**Exercise objective**
What lines in the data below mention the string "joined"? Copy them out.

**Data under study**
* * * * * * *

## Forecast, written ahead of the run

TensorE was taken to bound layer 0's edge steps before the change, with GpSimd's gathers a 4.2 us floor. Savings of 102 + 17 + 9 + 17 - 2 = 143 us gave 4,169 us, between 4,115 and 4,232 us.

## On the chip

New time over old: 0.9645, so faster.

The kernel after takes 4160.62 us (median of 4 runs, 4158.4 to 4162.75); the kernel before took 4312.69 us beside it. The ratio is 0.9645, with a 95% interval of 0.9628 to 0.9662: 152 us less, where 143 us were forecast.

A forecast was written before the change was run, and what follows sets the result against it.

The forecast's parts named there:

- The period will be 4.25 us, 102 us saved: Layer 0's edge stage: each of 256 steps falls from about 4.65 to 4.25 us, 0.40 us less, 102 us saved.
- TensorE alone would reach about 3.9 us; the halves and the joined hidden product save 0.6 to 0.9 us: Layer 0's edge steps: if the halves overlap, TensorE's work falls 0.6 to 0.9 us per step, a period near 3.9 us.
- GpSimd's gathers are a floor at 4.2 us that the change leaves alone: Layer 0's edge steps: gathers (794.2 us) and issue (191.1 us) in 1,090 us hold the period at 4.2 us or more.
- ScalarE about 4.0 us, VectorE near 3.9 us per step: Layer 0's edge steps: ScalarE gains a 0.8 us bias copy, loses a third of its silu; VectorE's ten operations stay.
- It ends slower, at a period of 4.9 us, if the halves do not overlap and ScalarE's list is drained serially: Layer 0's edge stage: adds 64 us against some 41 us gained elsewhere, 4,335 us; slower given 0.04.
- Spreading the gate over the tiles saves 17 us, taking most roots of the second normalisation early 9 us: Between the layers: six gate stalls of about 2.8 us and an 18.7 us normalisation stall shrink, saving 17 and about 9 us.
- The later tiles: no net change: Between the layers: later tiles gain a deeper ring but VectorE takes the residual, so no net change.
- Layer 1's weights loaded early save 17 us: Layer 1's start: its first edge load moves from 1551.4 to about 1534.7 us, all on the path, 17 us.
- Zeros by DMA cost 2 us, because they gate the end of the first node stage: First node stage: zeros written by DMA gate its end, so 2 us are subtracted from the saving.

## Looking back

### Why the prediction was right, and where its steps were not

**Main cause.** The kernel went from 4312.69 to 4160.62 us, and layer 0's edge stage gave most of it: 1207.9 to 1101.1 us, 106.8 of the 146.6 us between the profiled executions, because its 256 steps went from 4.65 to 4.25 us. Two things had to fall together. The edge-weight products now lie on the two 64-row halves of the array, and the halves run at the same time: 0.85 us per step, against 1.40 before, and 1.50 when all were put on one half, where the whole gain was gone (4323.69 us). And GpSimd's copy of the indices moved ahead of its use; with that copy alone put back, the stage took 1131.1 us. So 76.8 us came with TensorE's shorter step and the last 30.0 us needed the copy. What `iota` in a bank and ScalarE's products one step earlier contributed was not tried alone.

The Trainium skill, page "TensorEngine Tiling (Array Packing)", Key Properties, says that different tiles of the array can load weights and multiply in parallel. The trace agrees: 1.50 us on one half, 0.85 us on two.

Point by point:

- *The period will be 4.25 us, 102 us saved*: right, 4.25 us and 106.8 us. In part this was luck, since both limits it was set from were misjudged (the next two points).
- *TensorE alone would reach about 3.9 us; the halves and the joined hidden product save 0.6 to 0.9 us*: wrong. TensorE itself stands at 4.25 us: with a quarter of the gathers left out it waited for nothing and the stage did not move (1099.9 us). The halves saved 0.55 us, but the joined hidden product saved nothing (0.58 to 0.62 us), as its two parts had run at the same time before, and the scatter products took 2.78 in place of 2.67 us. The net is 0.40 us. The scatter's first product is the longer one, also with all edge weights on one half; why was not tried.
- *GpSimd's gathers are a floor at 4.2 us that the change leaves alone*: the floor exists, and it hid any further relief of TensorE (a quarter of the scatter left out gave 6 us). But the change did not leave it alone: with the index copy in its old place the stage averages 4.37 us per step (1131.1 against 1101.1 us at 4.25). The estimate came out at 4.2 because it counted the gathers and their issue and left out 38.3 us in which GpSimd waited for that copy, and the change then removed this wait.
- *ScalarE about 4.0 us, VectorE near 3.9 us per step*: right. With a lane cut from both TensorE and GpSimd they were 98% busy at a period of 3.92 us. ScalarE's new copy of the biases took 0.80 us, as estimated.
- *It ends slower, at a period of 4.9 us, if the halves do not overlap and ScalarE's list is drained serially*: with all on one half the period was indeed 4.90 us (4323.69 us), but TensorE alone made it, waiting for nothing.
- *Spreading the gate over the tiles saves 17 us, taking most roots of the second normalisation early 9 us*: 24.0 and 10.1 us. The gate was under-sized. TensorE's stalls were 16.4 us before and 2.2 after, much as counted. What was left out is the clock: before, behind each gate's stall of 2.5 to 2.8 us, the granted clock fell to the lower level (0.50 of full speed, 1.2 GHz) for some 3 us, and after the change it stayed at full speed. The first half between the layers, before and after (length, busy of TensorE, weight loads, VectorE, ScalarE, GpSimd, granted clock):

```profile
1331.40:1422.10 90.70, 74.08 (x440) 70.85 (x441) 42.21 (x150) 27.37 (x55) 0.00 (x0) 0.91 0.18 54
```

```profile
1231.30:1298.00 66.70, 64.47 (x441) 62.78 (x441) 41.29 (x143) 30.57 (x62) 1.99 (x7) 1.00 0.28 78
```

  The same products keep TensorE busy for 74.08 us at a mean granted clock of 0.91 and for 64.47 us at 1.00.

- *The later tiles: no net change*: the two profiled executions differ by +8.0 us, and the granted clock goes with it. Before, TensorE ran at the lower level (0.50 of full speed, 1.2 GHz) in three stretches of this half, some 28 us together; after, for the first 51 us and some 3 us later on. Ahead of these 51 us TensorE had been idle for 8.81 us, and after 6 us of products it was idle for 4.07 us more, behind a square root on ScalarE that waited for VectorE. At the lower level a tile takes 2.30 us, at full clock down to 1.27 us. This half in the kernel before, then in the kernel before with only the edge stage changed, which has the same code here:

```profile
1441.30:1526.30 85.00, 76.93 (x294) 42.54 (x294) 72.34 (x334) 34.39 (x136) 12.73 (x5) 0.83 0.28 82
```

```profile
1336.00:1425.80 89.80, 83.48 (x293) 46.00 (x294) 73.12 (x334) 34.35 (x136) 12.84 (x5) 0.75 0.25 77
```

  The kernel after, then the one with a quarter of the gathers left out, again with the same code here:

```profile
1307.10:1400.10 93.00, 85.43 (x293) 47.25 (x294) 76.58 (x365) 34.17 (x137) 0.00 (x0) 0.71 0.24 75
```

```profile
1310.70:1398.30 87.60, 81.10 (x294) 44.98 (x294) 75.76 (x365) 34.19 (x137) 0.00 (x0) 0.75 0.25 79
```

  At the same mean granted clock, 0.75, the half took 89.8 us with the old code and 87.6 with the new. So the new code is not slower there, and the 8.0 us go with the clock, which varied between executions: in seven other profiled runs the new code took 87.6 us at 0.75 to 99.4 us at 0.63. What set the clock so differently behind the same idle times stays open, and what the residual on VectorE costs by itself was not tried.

* * * * * * *

**Response area**
- TensorE alone would reach about 3.9 us; the halves and the joined hidden product save 0.6 to 0.9 us: Layer 0's edge steps: if the halves overlap, TensorE's work falls 0.6 to 0.9 us per step, a period near 3.9 us.
- *TensorE alone would reach about 3.9 us; the halves and the joined hidden product save 0.6 to 0.9 us*: wrong. TensorE itself stands at 4.25 us: with a quarter of the gathers left out it waited for nothing and the stage did not move (1099.9 us). The halves saved 0.55 us, but the joined hidden product saved nothing (0.58 to 0.62 us), as its two parts had run at the same time before, and the scatter products took 2.78 in place of 2.67 us. The net is 0.40 us. The scatter's first product is the longer one, also with all edge weights on one half; why was not tried.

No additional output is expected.